Which is why they should be constituted and organized, right now.
Perhaps there will be fighting in urban and suburban areas, which is why I live in a close knit rural community.
It will not be our group either, since we garden, and raise livestock, hunt and fish, all on our own property, as do most of my neighbors.
We will not be leaving, and in fact have others who are planned to come here. Our facilities can hold a lot of people and we can provide power, heat and food for many for a long time. These people represent both a labor and security force, since all are skilled in various areas and well trained with firearms, logistics, and communications.
Then that type of preparation will work if your security is good enough and unseen things don’t happen. I understand you being in a tight nit rural neighborhood and that is very good. But here is the major problem that maybe you and your group need to think about. The city and urban people can not stay in the city there will be no food there, so they will scatter at first through out the country sides. Then as time goes on the survivors from the cities will group up in sometimes large groups that are divided into smaller ones that will scout the country side for groups of people farming and doing just what you plan. Could your group hold off 100 or more attackers? Does your group have a secured location like they use to have back in the old days a fort or hard installation? Have you planned on how you will work your fields, gather your crops and hunt with roving bands of desperate people killing for a bit of food( you will be in the greatest danger doing your work outside your protected area). Being in a rural area is great but you will be tied to that location and have to defend it. You should have a secondary plan to evacuate to a second location should the need arise.
There is no one best way of surviving something like this. Survival depends on two things that we can not control. One is luck and the other is the type of catastrophe that cause the world as we know it to end.
I believe there is 4 types of catastrophe that i can think of and each one has its on set of problems to overcome.
1. EMT attack (all electrical will not work including batteries, cars, lights, stoves etc.) so you will have no power to do any farming and will have to be done by hand. You will have to can or cure everything with fires(oh fires can be seen a long ways off drawing unwanted people) and you will have same roving groups.
2. Nuclear war that will after the initial strikes turn into a conventional war. You might have power but it will be power you make using generators etc. Fuel will be very hard to come by. Also you have the same roving groups.
3. Major Natural disaster. (like old yellow stone volcano going off) almost same as EMT but it will only be the electrical grid that is effected. You probably can clean the volcanic ash off the engines and get them back to running then you might not depends how much ash you get(also farming will be hindered if not completely stopped deppendson how much ash there is on your land).

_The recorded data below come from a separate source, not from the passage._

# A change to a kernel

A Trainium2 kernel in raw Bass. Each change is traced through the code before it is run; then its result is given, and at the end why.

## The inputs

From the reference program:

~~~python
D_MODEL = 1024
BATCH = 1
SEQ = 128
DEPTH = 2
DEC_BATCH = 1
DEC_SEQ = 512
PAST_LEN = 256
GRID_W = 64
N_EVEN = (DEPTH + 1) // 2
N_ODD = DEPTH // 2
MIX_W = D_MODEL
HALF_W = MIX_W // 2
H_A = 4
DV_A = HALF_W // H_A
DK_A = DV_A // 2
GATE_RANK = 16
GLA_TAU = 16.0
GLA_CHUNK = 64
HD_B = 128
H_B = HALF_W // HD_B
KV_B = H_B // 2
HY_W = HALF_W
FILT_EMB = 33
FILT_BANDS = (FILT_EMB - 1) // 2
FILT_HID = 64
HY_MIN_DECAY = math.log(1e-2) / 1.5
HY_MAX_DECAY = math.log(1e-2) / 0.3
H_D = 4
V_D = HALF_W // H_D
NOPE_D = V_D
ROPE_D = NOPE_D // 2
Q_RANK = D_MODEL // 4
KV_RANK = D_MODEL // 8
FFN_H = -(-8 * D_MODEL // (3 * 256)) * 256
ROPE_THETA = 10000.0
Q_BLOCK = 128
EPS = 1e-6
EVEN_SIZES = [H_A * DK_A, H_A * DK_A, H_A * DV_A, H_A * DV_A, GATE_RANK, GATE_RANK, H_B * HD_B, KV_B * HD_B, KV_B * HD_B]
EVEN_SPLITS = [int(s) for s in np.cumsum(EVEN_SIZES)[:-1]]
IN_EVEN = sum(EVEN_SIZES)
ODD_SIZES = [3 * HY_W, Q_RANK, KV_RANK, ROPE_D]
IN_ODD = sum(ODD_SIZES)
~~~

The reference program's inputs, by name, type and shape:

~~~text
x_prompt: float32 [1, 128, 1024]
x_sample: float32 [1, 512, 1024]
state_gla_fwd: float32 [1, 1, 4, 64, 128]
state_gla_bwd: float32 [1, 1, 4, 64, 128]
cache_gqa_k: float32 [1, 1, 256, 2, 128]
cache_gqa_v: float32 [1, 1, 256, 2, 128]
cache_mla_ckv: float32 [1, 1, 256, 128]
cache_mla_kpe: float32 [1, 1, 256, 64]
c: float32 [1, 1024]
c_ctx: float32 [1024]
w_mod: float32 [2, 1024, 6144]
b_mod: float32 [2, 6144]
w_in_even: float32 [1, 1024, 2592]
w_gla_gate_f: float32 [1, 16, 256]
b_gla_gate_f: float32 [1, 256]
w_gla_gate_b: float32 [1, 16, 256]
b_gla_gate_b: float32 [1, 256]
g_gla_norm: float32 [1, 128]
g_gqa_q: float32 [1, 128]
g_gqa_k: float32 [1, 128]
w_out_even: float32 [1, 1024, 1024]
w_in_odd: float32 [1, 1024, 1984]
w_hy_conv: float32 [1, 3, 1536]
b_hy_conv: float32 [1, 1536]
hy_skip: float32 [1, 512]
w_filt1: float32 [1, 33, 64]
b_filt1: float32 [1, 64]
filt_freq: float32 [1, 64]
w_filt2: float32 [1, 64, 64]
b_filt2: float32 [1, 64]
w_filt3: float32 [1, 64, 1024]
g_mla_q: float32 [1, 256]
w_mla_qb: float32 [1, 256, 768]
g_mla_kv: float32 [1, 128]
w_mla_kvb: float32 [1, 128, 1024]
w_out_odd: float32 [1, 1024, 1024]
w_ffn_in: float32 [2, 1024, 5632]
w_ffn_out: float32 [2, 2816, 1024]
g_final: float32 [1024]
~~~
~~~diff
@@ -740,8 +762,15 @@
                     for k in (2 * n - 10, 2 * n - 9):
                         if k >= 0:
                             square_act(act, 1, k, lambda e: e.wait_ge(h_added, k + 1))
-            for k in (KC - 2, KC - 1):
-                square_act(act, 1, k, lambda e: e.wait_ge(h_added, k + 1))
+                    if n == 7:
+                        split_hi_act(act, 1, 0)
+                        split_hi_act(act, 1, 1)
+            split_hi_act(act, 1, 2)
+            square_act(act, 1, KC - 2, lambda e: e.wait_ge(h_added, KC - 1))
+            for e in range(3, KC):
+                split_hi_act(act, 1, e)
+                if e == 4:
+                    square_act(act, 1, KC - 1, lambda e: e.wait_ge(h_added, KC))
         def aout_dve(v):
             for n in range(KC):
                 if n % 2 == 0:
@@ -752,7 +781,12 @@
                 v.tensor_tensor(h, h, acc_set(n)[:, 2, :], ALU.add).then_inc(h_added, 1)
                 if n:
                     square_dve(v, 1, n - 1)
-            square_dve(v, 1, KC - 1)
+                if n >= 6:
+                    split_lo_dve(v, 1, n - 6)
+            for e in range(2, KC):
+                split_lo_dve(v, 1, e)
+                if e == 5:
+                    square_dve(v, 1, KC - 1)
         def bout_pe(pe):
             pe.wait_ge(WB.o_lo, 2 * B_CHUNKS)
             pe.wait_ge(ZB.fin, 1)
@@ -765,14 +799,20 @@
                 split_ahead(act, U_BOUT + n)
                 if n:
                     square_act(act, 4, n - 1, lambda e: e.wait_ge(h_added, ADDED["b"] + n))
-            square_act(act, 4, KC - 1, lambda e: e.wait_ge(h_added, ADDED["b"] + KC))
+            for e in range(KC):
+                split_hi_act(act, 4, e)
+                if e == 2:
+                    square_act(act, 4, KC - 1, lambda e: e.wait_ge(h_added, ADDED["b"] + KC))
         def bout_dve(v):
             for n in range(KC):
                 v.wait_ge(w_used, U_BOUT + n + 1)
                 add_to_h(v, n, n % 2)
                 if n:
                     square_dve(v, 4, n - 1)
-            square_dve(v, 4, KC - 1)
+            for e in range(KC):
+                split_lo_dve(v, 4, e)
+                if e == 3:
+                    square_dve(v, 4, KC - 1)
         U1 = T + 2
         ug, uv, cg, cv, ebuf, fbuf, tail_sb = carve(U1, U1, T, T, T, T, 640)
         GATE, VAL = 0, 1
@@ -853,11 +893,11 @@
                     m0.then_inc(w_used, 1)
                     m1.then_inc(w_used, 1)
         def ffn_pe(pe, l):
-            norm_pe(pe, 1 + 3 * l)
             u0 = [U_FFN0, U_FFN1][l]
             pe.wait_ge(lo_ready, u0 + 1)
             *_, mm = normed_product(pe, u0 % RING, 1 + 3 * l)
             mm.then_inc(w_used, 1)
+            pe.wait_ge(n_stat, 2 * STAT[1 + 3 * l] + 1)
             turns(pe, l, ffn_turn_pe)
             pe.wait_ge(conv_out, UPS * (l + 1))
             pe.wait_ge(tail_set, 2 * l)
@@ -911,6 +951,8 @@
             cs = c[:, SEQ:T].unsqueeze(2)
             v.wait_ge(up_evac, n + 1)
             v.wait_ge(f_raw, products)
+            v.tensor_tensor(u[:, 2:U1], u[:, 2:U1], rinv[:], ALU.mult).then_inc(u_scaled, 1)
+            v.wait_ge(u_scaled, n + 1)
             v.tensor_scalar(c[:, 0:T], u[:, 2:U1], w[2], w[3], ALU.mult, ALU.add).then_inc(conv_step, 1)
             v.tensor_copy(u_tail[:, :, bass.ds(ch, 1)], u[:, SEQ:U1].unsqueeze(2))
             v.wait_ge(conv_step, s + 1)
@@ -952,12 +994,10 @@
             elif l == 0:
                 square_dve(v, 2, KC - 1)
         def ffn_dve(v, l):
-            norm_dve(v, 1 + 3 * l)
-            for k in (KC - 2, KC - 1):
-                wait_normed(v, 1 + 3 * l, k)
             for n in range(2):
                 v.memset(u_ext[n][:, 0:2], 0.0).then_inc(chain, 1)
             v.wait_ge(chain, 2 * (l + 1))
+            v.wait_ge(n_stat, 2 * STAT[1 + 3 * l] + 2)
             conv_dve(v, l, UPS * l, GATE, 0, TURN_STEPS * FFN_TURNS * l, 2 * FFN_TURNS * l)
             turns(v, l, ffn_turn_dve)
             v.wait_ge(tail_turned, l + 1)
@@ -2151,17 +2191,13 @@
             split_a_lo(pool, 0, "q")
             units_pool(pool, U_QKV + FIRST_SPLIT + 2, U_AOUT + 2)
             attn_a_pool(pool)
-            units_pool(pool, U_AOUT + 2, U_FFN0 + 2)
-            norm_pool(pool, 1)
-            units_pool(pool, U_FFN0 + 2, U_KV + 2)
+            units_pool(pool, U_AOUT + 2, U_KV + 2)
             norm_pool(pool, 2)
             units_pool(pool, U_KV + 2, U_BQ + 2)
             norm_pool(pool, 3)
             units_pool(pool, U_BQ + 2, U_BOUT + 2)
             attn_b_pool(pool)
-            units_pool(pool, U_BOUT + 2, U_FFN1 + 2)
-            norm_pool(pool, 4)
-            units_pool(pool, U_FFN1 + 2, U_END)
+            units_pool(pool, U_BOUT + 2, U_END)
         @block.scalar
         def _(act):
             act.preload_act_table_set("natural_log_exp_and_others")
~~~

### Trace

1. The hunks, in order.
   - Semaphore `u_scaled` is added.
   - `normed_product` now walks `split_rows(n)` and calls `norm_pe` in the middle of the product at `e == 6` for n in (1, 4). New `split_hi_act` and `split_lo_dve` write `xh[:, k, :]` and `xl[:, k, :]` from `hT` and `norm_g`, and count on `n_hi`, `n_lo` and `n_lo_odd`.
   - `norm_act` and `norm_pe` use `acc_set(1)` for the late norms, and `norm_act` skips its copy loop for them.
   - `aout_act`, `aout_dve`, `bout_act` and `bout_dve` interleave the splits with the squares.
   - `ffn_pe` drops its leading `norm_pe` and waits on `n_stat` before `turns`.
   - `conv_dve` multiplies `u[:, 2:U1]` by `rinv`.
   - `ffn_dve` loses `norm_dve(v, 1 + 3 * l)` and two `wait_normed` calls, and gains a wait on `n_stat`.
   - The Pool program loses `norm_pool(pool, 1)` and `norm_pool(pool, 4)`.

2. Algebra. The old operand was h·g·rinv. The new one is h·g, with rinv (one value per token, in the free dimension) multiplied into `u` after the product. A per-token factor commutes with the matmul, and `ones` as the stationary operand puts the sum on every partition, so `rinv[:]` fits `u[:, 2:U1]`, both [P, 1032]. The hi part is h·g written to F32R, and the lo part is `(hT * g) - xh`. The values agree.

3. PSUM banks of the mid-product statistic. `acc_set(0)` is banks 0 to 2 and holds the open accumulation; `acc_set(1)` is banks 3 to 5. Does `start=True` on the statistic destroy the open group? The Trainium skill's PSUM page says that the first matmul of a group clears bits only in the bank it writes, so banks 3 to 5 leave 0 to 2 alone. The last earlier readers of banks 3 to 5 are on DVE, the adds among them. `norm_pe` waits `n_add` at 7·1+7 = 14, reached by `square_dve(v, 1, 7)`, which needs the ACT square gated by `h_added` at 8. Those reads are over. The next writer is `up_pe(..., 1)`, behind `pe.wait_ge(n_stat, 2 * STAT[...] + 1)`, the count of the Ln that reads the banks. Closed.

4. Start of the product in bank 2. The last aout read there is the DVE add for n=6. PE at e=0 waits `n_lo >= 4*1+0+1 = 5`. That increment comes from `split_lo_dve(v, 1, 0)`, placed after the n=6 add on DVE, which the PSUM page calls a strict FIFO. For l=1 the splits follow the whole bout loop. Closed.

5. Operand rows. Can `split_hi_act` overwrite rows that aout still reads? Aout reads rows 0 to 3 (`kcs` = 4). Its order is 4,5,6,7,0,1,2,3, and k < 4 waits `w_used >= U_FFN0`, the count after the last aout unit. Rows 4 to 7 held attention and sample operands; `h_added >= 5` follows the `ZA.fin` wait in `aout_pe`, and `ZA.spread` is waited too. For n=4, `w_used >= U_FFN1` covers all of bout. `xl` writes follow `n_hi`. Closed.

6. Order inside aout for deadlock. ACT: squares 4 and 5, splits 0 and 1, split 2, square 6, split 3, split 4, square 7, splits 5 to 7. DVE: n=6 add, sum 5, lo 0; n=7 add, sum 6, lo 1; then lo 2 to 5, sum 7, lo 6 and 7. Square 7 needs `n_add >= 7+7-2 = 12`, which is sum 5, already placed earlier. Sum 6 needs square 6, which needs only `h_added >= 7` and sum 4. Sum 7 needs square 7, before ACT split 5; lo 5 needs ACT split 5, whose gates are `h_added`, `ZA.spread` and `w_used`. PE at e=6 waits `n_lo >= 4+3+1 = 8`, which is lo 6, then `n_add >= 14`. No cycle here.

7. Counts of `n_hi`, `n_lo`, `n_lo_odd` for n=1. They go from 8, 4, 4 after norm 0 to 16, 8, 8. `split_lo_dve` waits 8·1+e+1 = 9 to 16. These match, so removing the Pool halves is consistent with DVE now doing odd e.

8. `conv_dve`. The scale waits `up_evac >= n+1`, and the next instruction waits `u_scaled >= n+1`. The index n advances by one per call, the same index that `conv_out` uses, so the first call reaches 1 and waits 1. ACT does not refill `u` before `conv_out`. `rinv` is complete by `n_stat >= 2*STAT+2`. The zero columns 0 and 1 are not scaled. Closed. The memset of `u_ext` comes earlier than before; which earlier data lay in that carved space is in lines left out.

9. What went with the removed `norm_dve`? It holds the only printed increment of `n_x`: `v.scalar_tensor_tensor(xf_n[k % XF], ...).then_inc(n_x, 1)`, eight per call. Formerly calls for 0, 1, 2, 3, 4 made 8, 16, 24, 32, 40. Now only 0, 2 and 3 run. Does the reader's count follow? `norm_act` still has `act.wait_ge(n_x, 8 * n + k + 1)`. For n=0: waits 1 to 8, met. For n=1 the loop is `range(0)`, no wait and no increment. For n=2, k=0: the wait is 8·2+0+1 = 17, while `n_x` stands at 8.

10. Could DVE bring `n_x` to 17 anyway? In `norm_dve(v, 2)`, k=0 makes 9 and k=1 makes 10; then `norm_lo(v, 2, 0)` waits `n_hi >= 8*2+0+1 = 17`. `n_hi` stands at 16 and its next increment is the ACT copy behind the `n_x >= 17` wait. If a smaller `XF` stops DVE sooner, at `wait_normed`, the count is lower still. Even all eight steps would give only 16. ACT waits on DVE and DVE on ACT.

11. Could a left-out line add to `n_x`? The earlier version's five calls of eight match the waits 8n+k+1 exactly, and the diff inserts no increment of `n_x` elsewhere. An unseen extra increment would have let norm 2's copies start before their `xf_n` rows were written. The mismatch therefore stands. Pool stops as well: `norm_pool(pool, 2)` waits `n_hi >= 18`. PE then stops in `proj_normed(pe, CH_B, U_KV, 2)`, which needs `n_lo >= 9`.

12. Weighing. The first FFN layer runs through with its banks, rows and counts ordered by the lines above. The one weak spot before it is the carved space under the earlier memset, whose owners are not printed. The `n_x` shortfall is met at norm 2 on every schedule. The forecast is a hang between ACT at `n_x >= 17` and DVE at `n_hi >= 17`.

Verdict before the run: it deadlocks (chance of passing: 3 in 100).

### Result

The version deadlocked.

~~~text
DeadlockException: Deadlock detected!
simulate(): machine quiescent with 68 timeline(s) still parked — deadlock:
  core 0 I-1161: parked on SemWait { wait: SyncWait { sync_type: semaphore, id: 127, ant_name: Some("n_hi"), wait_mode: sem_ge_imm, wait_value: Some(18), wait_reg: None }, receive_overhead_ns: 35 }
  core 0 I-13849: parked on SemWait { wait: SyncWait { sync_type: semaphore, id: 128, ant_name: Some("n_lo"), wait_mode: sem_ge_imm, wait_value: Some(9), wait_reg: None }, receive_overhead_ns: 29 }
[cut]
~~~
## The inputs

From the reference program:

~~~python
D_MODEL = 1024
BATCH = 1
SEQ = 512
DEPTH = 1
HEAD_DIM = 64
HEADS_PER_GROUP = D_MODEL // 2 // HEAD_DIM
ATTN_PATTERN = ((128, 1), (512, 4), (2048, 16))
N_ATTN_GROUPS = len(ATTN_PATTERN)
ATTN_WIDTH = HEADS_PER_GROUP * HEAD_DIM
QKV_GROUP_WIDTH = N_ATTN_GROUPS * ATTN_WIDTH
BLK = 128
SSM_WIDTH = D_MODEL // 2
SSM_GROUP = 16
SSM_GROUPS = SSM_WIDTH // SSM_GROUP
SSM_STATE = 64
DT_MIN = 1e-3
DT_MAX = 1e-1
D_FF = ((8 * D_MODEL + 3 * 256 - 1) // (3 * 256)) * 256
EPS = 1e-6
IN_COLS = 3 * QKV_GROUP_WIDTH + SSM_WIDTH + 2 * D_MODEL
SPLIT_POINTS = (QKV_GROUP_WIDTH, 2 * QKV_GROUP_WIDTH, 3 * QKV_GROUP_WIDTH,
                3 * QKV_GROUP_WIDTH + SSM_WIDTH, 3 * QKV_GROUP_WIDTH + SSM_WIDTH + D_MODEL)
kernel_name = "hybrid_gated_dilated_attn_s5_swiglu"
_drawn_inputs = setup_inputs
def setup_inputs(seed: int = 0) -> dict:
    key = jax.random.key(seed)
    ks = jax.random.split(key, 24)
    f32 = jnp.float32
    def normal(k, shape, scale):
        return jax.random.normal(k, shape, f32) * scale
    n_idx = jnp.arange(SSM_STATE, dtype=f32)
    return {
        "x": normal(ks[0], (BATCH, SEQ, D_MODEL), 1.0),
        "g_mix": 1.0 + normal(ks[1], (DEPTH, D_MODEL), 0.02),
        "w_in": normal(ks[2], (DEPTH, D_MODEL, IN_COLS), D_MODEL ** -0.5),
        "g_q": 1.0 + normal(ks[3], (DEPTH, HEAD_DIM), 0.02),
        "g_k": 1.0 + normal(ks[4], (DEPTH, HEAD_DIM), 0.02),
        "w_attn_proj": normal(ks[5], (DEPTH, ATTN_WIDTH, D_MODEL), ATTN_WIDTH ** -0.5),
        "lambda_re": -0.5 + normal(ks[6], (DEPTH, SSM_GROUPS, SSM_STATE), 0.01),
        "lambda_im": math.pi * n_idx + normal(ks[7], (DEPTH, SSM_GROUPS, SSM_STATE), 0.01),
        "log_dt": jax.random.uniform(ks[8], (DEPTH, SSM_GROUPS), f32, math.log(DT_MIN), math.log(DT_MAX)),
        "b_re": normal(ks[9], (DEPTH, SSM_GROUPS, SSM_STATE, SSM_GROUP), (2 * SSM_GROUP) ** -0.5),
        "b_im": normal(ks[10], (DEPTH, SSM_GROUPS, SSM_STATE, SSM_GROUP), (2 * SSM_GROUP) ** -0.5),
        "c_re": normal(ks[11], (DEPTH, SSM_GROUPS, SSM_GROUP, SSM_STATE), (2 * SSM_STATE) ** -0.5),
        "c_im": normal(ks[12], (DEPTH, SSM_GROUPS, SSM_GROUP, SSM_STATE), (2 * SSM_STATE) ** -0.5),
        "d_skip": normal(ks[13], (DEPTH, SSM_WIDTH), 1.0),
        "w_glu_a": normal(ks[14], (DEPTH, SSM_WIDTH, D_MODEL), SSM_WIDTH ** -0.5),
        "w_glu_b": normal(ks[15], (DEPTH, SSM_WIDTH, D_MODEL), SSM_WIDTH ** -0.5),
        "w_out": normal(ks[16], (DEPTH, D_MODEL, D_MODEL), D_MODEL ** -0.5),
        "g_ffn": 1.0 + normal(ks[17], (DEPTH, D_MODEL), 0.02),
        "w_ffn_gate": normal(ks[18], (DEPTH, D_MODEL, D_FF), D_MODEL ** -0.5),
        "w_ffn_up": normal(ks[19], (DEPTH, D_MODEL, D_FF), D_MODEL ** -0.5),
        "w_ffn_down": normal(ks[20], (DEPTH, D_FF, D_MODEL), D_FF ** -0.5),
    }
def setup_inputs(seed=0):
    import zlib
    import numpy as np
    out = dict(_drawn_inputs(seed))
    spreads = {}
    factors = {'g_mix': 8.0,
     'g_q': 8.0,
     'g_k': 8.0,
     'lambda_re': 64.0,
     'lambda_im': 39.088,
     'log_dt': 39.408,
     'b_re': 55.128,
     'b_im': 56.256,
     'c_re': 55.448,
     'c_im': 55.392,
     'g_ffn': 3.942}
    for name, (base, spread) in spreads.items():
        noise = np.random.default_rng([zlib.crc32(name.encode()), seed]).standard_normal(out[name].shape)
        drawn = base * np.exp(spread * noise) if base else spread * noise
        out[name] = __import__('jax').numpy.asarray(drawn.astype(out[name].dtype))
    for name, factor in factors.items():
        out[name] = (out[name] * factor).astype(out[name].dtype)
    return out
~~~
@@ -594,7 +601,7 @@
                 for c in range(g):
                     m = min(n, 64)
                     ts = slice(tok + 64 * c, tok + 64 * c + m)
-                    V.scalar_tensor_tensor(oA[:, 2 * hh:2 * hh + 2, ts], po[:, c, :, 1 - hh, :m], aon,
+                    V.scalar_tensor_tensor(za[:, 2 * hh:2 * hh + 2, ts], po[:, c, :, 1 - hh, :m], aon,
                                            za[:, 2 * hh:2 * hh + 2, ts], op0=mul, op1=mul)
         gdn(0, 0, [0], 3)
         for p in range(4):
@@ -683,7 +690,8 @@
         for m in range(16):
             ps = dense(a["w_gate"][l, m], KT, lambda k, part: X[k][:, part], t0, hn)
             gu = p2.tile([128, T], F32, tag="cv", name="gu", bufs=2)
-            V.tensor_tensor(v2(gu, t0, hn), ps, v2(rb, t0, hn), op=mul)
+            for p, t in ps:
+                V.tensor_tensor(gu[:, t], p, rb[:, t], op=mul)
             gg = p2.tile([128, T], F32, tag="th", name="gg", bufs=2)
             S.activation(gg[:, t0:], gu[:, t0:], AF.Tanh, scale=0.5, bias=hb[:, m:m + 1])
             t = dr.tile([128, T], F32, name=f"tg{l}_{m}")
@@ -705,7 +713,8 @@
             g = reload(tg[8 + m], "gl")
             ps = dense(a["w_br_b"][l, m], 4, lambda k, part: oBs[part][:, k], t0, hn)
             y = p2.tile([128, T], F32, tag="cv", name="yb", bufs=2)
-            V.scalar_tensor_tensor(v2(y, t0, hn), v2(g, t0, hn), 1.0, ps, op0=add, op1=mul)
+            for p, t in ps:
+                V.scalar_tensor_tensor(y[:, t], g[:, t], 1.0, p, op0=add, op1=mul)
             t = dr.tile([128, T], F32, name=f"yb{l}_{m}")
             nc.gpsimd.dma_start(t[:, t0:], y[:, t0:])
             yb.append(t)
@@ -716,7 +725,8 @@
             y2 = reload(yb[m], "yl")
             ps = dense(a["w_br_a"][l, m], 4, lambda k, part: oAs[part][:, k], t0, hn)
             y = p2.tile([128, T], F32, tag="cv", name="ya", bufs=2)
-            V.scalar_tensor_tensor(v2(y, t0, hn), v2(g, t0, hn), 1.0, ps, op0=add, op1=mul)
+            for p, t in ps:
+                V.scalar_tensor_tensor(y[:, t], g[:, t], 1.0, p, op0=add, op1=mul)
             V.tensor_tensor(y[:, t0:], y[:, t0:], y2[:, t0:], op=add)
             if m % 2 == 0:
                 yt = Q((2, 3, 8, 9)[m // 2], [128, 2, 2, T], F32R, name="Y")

4. Total Economic crash. This one is particularly bad because everything still works but money is no longer any good so you can’t buy things and big farms and ranchers no longer can sell their products So the cities don’t have food and same scenario except the people will start killing the government in a revolt. This revolt will have to have food so they will take anything they can from you and leave you with nothing. This is the worst case I think because the revolt leaders will send trained armed troops to take what you have. At same time you will have to deal with these roving people.
There is also another factor most people do not factor in and that is the psychological factor..
Ask your self this question. Could I kill a whole family including children to survive? Could I walk up behind an enemy and cut his throat? Could I look a man in the eye and shoot him? The reason I ask this is because it will not be just men that will be attacking you but it will be men, women and children. Also you will not be able to set there not being able to go out side with these attackers watching so you will have to use stealth attacks to take them out quietly. This means using a knife.Then there is everyday life. Work all day hard get just enough food to keep you alive and the food may not taste good like todays food. Too tired at the end of the day to have leisure time and this will be seven days a week. Every sound at night will wake you because you will be wondering if it is an attack or not. Life will not be good or easy and then what about children do you want to bring them into this nightmare?
I have thought about this and a lot more. You do not know what you will do until you are in that situation.
An old saying the plans of mice and men go out the door when the first shot is fired and this is true.
That’s also how many surnames developed, like Miller & Cooper and why there are so many members of the Smith clan (Black, Silver, Copper, Gold, etc.)
Up until recent history, many of those specialists also tried in part to be somewhat self sufficient, understanding that bad things can happen
That is also where we get many of our surnames, like: ”Baker”</strong, ”Butcher” , ”Chandler” (candles & soap),”Cooper” (barrels),”Miller”,& the many variations of ”Smith”
You can make your own nut butter, Almonds, Pecans, Brazil nuts whatever you want. I’ve even seen cookie butter.
There are at least three ways of preserving grain meals and flours. One is continuous deep freezing (below 0F), by replacing oxygen in a sealed container, or via desiccation. (Latter should go immediately into water-excluding sealed containers too.)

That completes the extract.